In the brief, CHADD, COPAA and CAPCA state to the Supreme Court, “A child ‘benefits from’ instruction when the services target all areas of educational need in order to ensure achievement consistent with non-disabled peers in the general education curriculum so as to enable students to be prepared for post-school activities.”

“The court is being asked to decide to continue a lower standard that schools have used that defines ‘appropriate’ as being sufficient services to allow the student to receive some benefit,” Mr. Cohen says, “or to raise the standard, to require schools to provide services sufficient to get meaningful benefit from the education. That’s obviously a huge difference in what the level of responsibility (of the school district) would be. CHADD is very concerned because the existing standard as applied by schools frequently results in very little benefit” for children with disabilities.

The CHADD Public Policy Committee believes this decision has the potential to be applied to students affected by ADHD, especially since it has a direct relationship to educational law and academic accommodation plans, including IEPs and 504 Plans.  (Visit the CHADD website for additional information on IDEA/IEPs and Section 504 Plans.)

Adopting a higher standard in providing educational services and benefits for students will improve the lives of children affected by ADHD and those with other disabilities who are receiving IEP services, Mr. Cohen says. 

“There are different interpretations of the standard depending on the court and where you live,” Mr. Cohen says. “It’s important in terms of having one clear and consistent standard nationally.
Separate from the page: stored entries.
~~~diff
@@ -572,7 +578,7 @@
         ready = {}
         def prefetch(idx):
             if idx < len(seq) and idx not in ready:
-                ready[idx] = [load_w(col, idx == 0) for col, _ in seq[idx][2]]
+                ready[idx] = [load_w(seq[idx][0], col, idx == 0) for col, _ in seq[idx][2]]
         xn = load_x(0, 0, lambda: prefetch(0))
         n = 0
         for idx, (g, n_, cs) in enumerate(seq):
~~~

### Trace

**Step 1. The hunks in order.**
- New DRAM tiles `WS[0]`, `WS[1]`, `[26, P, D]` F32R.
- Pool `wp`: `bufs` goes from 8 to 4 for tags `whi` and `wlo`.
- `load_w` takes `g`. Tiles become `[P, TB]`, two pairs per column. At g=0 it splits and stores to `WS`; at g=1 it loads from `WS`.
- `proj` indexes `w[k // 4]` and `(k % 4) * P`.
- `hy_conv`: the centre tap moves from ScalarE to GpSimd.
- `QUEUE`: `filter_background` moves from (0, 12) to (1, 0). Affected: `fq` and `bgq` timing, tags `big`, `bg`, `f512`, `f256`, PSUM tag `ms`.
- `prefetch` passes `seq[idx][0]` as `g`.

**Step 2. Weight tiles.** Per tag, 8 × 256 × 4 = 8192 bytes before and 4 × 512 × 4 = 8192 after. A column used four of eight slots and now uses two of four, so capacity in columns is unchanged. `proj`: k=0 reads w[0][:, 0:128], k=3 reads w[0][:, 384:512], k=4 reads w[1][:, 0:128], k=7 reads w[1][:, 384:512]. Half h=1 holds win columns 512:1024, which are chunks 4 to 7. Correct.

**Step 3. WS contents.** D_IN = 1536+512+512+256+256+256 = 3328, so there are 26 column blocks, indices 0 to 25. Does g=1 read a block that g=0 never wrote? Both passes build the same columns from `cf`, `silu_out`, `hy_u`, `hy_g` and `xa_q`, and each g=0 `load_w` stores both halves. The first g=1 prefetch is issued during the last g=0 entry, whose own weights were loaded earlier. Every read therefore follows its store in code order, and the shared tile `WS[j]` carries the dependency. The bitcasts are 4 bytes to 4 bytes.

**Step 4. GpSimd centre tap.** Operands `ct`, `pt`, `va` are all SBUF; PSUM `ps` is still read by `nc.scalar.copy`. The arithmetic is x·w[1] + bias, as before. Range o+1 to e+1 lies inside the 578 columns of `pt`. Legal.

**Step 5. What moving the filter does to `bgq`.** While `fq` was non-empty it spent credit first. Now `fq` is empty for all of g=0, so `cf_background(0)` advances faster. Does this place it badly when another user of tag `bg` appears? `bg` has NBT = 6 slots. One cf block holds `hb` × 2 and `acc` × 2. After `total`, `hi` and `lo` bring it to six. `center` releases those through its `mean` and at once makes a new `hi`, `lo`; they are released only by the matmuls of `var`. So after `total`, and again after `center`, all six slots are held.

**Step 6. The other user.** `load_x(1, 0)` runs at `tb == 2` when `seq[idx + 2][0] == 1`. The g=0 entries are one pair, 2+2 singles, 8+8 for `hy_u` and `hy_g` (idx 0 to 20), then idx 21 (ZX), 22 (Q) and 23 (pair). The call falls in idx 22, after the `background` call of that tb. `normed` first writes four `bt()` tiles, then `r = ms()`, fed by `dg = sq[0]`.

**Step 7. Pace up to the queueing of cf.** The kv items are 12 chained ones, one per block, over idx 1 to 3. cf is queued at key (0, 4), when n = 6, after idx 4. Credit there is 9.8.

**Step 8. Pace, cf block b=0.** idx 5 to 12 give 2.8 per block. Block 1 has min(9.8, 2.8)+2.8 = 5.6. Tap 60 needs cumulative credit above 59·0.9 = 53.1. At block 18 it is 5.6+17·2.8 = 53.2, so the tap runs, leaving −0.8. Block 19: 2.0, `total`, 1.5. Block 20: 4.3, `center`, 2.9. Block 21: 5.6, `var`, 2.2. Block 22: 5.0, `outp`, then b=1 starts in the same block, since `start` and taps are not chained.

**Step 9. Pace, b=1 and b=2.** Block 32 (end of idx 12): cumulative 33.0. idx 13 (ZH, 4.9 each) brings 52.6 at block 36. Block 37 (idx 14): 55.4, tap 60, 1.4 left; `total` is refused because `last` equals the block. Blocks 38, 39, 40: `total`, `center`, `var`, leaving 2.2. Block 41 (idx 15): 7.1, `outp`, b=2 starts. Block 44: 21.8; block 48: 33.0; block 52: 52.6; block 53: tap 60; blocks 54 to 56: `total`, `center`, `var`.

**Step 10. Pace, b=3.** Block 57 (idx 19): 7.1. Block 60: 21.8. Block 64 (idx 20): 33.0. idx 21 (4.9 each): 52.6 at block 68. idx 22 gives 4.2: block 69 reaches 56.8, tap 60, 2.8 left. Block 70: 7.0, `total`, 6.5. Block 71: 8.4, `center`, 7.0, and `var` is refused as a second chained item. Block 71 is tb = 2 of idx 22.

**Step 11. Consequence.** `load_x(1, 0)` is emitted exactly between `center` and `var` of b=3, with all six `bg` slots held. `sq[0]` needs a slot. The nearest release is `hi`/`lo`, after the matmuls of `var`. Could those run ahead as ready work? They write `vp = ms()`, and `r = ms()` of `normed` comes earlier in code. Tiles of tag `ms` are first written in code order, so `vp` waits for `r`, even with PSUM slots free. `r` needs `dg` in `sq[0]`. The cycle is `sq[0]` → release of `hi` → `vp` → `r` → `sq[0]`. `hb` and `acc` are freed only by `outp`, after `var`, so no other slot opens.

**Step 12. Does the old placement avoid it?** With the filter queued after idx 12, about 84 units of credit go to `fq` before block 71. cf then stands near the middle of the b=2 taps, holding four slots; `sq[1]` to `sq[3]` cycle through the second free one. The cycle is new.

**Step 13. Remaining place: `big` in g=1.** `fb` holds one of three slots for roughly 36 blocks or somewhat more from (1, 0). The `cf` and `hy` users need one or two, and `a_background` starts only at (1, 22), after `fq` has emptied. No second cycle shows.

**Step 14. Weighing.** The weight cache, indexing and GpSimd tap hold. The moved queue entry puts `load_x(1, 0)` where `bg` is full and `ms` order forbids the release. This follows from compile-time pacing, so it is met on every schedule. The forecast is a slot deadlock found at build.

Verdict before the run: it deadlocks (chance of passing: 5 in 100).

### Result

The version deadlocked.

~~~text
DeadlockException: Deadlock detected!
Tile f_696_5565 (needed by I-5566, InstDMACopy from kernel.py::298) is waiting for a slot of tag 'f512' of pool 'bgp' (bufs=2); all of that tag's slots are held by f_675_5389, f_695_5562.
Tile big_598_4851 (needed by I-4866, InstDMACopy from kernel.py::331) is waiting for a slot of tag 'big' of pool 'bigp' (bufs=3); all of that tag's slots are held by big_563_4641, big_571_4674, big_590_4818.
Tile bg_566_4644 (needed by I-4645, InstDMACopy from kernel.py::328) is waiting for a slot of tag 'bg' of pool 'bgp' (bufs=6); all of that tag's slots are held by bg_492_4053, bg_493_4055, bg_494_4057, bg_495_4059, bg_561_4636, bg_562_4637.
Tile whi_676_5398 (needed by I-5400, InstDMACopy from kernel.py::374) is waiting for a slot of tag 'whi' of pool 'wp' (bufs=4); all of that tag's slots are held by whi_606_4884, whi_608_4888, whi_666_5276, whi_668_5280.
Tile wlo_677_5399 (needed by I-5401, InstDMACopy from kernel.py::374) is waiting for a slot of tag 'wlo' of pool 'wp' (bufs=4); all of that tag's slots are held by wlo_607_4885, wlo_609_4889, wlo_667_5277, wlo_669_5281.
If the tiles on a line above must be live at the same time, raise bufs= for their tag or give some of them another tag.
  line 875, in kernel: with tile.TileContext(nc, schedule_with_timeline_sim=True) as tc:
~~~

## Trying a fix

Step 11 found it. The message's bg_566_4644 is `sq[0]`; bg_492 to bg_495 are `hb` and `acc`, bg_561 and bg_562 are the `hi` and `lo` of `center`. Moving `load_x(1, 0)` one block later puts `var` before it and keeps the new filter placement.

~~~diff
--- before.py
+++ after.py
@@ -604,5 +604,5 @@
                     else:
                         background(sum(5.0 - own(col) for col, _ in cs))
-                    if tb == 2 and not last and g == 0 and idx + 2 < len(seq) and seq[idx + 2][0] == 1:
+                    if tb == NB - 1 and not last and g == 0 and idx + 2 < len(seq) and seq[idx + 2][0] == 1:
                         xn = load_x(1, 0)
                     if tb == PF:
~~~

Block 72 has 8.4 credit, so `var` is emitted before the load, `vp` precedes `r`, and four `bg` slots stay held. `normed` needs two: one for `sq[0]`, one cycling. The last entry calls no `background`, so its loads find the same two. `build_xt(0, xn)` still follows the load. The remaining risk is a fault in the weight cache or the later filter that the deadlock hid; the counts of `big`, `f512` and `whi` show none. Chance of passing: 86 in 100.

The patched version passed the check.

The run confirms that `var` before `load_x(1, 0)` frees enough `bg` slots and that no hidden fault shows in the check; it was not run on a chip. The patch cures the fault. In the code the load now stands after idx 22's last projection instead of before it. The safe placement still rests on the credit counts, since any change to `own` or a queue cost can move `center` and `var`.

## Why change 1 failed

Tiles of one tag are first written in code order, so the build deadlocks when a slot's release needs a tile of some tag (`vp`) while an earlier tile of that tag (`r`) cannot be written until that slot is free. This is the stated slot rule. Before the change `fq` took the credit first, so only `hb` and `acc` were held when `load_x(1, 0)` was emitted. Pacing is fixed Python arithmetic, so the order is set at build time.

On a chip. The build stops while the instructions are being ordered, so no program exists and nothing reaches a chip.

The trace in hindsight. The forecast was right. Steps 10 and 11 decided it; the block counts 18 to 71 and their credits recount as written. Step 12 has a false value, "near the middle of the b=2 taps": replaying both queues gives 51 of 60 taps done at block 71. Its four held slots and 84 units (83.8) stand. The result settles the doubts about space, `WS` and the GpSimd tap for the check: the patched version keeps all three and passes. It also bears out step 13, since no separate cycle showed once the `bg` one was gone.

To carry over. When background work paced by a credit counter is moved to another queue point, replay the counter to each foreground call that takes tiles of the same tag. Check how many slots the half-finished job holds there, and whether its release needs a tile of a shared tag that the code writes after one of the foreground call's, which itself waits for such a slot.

If the lower standard is adopted, it preserves the status quo and could make things worse because it will be an endorsement of schools doing the minimum. ”

This case remains before the court. It could be decided in the next several months, Mr. Cohen says, or it may be as long as a year before a decision is handed down.

“If the outcome is successful, CHADD will be very involved in efforts to educate parents and schools that there is a higher expectation for what schools have to provide,” Mr. Cohen says. “If the lower standard is adopted, we will have to find ways to argue for more effective services, even given the lower standard. Every kid with a disability will be affected by this.”

“This is the most important special education issue in the last 30 years,” Mr. Cohen says. “COPAA approached us to join the amicus brief that it had prepared. It’s a positive reflection on CHADD’s presence in the disability community, that our involvement was seen as useful.” CHADD was invited to sign on to the friend of the court brief.

CHADD’s Public Policy Committee provides information on ADHD to lawmakers and advocates for the ADHD community in the United States.

“Many members of our ADHD community have called with concerns about their child’s legal rights to needs-appropriate education,” says Leslie Kain, Executive Director of CHADD’s National Resource Center on ADHD. “We wanted to let you know what CHADD is doing to advocate for you and your children through the CHADD Public Policy Committee. CHADD’s advocacy activities are on-going. The CHADD Public Policy Committee remains involved in this case and other issues critical to safeguarding the rights of our constituents.”


This article appeared in ADHD Weekly on January 12, 2017.